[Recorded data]
-- Opening Marker --
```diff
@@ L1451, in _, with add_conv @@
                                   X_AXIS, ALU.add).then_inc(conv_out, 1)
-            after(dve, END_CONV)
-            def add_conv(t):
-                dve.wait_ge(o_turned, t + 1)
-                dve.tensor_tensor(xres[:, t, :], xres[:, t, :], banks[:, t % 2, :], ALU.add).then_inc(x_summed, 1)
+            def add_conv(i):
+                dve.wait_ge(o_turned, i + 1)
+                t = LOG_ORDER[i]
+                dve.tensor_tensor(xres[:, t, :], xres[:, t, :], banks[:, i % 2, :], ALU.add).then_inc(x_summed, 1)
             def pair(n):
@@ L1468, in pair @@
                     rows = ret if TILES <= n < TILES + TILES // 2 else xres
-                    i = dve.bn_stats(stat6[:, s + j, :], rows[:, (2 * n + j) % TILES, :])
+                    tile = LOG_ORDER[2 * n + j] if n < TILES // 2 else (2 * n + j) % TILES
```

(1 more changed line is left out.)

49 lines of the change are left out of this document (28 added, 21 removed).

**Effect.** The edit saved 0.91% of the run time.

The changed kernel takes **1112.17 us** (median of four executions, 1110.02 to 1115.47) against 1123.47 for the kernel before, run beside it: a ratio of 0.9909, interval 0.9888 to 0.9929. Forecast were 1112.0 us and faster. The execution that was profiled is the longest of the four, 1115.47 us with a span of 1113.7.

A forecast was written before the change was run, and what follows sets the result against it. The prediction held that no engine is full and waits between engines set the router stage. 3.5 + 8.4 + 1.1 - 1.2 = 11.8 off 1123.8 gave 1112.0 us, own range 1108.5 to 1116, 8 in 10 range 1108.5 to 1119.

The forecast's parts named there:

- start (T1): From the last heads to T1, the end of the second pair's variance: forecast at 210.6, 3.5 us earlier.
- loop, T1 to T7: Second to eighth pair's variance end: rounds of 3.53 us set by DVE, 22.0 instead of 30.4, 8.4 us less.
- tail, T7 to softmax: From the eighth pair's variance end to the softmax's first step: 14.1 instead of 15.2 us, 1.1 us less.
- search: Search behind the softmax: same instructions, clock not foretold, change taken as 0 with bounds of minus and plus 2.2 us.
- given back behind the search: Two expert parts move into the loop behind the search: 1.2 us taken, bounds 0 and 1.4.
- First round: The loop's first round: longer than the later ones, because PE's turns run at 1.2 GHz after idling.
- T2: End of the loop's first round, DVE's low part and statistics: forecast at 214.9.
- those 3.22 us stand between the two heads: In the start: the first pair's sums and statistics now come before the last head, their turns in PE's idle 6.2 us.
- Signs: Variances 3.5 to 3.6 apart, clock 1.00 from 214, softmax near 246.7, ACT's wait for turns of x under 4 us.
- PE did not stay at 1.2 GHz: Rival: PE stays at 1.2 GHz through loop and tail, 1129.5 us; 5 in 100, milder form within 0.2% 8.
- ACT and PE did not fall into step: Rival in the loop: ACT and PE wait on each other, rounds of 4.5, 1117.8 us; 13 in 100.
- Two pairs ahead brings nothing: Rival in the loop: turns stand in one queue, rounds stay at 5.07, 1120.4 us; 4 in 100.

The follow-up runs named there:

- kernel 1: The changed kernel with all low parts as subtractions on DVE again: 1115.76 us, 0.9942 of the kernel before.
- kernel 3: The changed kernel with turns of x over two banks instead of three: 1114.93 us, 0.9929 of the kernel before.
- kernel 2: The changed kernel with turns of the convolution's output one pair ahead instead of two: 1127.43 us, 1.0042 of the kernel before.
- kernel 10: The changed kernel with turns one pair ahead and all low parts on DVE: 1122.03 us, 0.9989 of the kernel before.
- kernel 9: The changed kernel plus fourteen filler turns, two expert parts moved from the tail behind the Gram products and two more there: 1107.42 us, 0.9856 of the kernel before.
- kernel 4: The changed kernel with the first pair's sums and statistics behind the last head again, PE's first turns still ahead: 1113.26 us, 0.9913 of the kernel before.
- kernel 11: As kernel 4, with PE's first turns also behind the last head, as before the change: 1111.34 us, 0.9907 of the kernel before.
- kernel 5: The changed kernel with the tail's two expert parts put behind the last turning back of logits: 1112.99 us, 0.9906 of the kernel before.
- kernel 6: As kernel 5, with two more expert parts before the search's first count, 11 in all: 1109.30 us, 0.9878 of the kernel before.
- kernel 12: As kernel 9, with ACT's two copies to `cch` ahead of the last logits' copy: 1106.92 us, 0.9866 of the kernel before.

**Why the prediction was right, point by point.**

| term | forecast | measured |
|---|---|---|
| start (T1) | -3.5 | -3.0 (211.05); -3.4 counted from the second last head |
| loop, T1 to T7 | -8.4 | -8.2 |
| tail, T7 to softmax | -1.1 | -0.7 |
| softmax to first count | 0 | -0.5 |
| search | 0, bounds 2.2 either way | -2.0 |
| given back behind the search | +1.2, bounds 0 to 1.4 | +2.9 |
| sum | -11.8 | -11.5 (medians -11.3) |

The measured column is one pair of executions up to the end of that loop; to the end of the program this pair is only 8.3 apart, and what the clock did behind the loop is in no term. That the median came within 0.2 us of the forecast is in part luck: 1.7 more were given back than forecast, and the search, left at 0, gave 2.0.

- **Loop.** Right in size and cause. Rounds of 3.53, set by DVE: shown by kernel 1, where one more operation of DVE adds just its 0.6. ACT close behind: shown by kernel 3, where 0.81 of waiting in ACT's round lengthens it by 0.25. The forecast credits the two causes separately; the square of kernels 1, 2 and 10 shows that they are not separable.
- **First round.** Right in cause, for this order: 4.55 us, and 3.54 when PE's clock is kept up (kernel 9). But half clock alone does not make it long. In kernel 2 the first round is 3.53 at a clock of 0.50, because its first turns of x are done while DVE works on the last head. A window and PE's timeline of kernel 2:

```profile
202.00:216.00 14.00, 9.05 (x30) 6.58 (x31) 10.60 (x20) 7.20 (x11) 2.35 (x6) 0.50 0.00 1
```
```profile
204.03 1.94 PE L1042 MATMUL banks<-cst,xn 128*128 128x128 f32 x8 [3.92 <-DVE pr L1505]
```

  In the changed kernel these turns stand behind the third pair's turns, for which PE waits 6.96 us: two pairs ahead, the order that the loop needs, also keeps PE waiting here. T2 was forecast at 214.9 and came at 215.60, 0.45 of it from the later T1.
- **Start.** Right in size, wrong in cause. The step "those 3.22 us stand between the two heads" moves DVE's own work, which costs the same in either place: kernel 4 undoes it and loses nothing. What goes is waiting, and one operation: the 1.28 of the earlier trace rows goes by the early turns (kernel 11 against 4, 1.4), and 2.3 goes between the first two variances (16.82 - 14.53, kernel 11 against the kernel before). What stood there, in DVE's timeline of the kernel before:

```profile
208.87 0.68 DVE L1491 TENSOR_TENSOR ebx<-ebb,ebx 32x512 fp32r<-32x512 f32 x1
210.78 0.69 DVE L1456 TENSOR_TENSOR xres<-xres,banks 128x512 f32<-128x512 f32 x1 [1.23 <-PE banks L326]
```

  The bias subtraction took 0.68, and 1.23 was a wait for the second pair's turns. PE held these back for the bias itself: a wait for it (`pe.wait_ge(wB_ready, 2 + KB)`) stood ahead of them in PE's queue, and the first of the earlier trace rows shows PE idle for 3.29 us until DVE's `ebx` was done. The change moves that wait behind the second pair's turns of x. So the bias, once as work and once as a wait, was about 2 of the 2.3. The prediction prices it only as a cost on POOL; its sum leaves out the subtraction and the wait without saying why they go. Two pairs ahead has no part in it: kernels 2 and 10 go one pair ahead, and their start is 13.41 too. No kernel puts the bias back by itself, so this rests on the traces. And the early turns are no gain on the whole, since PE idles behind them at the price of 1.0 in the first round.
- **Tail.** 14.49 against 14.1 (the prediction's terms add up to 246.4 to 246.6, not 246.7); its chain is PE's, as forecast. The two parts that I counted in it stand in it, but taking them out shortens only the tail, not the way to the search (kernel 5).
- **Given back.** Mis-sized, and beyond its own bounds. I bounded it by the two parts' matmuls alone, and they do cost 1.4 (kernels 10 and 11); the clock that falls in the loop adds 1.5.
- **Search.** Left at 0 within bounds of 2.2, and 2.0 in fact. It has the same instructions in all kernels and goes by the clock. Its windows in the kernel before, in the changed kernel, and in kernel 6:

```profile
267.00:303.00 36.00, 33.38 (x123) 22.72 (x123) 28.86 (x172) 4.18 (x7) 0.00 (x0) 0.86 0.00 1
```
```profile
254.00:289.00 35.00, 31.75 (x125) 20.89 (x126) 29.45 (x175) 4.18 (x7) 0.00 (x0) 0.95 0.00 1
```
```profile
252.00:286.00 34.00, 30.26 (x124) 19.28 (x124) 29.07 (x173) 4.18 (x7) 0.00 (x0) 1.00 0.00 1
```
-- Closing Marker --
Requirement - Select every line in the records above that contains the word "less".

Response to the task -
- loop, T1 to T7: Second to eighth pair's variance end: rounds of 3.53 us set by DVE, 22.0 instead of 30.4, 8.4 us less.
- tail, T7 to softmax: From the eighth pair's variance end to the softmax's first step: 14.1 instead of 15.2 us, 1.1 us less.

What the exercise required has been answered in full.